Stored entries
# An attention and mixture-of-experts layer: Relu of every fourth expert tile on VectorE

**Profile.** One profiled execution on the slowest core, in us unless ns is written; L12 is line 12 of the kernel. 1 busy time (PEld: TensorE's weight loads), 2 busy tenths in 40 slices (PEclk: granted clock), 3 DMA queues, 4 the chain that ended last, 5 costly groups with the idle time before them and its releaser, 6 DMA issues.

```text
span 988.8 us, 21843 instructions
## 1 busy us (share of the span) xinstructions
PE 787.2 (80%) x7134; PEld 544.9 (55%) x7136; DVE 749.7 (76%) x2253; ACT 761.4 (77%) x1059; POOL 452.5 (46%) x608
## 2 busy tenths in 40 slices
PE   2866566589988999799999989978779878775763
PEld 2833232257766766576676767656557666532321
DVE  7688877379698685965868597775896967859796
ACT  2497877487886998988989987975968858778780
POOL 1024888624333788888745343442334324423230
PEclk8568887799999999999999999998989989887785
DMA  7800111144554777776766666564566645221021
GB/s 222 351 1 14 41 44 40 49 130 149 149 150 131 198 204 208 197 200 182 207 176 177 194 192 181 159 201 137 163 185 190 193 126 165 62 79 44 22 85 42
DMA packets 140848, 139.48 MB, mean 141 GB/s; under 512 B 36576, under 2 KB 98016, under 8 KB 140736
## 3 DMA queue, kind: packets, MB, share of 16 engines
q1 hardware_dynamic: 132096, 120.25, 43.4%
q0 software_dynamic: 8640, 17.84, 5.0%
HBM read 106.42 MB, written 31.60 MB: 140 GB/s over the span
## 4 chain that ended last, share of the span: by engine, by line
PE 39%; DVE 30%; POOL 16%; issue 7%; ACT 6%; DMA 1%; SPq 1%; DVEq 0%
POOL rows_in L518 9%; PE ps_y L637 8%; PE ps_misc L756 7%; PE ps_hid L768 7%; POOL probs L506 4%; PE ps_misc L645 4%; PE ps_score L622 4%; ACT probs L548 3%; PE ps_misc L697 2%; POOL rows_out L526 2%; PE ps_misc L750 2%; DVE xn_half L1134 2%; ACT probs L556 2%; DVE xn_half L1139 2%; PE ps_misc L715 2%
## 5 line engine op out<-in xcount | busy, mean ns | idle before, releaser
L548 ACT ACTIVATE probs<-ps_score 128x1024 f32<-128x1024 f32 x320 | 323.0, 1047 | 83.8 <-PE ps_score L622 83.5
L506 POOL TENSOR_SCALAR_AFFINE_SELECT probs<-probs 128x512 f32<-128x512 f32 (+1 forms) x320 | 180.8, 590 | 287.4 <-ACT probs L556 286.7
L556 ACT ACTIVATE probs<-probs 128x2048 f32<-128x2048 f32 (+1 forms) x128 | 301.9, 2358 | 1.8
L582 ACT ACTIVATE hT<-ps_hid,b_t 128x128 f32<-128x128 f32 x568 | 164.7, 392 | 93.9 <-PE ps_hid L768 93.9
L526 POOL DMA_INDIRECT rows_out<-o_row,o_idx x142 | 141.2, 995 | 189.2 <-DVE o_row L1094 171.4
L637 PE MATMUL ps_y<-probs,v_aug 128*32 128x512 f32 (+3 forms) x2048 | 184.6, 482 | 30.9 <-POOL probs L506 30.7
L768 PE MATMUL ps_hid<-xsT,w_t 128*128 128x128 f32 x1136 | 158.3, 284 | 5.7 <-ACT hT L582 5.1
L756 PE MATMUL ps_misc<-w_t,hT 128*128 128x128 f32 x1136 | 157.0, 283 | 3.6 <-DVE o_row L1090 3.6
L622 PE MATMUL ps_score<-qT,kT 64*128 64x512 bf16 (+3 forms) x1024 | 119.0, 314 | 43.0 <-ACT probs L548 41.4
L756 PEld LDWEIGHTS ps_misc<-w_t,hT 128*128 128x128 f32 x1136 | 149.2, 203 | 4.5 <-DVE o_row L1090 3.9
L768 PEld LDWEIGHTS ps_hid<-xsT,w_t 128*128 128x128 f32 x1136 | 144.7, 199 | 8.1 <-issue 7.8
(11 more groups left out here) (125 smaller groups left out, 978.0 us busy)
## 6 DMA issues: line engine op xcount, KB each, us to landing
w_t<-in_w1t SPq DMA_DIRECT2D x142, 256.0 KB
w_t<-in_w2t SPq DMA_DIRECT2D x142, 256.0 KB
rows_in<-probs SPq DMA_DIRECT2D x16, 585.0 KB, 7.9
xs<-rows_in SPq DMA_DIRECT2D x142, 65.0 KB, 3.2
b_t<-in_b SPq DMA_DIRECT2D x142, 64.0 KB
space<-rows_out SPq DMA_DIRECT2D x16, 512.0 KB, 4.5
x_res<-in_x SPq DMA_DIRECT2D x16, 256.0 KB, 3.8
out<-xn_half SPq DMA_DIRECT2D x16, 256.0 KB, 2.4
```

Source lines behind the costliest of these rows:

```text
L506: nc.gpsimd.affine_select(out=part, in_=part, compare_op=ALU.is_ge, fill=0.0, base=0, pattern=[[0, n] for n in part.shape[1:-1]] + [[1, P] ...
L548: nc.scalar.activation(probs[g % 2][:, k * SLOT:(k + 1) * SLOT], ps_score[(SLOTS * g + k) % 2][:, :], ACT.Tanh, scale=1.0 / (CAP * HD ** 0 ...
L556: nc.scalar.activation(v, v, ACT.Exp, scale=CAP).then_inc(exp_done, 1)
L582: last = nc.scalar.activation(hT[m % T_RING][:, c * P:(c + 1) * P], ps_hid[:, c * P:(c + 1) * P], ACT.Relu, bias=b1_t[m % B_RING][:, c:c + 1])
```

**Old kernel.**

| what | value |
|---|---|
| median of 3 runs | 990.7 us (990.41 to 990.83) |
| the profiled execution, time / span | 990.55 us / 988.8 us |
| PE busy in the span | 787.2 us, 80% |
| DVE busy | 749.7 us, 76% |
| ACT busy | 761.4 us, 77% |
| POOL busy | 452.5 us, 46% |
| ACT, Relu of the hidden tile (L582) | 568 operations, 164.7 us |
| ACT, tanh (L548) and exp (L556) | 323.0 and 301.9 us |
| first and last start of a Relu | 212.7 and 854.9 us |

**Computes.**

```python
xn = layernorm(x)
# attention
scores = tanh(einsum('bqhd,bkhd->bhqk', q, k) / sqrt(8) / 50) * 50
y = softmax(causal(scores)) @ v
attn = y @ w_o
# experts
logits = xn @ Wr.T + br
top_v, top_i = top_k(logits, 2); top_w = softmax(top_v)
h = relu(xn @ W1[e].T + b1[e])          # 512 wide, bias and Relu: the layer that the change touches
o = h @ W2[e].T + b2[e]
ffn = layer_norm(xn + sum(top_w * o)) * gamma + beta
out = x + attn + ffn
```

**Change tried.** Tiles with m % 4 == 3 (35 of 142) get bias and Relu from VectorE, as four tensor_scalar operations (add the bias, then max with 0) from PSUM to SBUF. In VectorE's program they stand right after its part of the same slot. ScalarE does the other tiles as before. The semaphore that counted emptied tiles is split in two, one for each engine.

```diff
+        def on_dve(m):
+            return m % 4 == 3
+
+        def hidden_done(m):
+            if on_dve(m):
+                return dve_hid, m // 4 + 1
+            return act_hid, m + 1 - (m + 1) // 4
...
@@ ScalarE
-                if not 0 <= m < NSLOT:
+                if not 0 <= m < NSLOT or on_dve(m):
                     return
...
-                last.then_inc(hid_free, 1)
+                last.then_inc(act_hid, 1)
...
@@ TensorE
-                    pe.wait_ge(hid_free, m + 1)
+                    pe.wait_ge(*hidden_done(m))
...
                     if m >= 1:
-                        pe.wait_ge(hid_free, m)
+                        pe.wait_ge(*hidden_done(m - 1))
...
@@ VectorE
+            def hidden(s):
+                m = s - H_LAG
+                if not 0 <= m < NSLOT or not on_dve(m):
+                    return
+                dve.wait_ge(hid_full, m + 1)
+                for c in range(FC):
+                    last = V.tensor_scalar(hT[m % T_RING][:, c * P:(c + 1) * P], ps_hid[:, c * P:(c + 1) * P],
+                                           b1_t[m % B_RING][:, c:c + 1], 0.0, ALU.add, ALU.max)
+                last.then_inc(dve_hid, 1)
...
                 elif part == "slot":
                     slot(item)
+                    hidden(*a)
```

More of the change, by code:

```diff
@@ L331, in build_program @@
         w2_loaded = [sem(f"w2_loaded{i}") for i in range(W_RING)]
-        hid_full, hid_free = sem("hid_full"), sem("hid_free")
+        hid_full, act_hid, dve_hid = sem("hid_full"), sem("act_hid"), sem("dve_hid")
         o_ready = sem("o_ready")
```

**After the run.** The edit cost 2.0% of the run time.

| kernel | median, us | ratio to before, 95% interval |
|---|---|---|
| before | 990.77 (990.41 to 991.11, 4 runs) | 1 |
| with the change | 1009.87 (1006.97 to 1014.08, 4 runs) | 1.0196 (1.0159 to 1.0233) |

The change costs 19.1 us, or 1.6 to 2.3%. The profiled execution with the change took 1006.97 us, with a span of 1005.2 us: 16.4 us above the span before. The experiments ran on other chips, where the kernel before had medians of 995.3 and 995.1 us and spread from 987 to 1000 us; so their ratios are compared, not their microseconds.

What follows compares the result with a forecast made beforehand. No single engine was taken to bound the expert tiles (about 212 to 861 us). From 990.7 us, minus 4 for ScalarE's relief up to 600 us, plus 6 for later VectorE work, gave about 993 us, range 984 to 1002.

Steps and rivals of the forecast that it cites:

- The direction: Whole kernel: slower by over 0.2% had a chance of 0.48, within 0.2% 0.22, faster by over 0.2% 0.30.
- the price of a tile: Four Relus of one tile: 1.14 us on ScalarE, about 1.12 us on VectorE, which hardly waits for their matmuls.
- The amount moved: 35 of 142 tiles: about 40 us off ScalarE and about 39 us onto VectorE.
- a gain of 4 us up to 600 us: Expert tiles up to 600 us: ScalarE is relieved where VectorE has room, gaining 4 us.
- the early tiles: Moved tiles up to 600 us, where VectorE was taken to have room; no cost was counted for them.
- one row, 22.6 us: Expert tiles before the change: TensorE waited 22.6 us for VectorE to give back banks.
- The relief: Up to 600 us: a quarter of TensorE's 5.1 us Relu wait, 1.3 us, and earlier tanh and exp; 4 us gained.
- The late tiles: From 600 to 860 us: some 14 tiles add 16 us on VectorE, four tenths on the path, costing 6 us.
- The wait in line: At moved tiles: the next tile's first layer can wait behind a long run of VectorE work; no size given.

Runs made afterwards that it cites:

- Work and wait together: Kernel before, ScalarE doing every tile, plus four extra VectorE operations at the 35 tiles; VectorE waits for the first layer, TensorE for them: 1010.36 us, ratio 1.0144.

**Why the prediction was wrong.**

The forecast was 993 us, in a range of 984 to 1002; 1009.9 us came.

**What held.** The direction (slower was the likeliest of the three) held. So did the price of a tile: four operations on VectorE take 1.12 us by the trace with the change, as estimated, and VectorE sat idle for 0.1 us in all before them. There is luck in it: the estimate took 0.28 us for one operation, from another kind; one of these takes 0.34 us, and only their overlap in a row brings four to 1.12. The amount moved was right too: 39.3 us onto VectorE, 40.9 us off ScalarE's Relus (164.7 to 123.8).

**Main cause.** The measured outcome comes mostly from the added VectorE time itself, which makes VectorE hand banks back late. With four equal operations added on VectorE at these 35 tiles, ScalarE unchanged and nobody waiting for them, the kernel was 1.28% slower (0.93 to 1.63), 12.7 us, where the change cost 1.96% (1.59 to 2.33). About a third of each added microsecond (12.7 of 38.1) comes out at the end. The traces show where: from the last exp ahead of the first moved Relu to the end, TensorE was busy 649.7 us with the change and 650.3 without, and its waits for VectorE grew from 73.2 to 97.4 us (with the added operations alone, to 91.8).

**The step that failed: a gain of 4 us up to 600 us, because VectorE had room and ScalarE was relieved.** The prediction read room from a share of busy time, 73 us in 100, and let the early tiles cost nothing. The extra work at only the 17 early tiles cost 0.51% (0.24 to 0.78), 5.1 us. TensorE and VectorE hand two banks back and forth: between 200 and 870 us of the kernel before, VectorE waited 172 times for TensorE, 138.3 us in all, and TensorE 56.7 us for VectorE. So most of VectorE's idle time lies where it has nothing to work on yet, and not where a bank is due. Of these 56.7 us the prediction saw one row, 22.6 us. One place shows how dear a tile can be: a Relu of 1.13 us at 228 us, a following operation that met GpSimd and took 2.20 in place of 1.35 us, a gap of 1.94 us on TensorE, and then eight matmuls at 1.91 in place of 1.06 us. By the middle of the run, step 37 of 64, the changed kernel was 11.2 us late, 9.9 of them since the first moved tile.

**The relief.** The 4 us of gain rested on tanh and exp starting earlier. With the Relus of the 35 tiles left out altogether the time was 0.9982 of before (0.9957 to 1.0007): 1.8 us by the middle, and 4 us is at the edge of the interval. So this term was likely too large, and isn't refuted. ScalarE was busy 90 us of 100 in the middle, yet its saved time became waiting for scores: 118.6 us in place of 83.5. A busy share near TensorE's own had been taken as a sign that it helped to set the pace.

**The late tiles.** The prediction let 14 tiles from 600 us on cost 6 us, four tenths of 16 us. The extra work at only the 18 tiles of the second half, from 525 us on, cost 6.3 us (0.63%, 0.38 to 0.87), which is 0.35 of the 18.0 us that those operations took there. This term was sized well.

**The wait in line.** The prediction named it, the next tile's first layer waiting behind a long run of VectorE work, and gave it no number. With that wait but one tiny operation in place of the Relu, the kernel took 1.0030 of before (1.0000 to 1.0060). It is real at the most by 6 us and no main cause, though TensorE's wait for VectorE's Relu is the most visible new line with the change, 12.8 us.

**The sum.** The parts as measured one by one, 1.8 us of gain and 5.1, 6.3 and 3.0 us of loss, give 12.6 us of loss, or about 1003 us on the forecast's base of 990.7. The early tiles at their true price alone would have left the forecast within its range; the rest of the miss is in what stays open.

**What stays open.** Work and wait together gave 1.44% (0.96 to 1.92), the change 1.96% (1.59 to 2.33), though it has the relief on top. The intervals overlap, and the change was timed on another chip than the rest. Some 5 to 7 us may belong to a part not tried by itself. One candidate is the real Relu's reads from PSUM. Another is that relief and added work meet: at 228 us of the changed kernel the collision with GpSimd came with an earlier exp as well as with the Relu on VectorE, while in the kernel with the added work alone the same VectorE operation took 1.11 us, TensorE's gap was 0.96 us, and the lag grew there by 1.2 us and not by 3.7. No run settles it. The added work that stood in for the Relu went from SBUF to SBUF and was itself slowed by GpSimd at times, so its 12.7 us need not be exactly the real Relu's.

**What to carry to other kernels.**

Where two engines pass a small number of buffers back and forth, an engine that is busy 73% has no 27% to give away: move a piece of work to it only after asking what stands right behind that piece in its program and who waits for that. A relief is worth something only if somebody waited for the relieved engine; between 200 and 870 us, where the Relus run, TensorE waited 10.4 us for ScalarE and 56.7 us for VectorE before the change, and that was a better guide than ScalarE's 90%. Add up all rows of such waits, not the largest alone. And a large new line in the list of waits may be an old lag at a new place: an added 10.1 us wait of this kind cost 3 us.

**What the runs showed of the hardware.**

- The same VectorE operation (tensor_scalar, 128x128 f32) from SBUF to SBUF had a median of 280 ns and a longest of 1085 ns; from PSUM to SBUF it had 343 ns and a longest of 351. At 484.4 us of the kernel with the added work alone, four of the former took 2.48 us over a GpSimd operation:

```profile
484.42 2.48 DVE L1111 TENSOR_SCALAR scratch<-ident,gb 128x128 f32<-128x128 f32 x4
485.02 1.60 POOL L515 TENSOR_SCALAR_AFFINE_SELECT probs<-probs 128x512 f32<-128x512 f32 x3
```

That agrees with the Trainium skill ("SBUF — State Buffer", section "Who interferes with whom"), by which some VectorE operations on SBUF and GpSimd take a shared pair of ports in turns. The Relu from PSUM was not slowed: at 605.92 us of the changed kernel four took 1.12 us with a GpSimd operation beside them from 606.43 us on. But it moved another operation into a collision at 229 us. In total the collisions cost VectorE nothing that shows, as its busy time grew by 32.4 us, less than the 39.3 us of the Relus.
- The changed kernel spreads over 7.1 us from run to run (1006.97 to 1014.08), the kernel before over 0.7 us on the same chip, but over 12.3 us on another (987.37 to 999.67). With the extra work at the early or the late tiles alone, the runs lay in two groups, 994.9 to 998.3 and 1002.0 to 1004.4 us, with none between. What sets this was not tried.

EXERCISE PROMPT ::
Out of the data above, transcribe exactly and only the lines starting with the line that has "to other kernels.**" and going on through the line that has "Where two engines", both included.

FINISHED TASK ::
**What to carry to other kernels.**

Where two engines pass a small number of buffers back and forth, an engine that is busy 73% has no 27% to give away: move a piece of work to it only after asking what stands right behind that piece in its program and who waits for that. A relief is worth something only if somebody waited for the relieved engine; between 200 and 870 us, where the Relus run, TensorE waited 10.4 us for ScalarE and 56.7 us for VectorE before the change, and that was a better guide than ScalarE's 90%. Add up all rows of such waits, not the largest alone. And a large new line in the list of waits may be an old lag at a new place: an added 10.1 us wait of this kind cost 3 us.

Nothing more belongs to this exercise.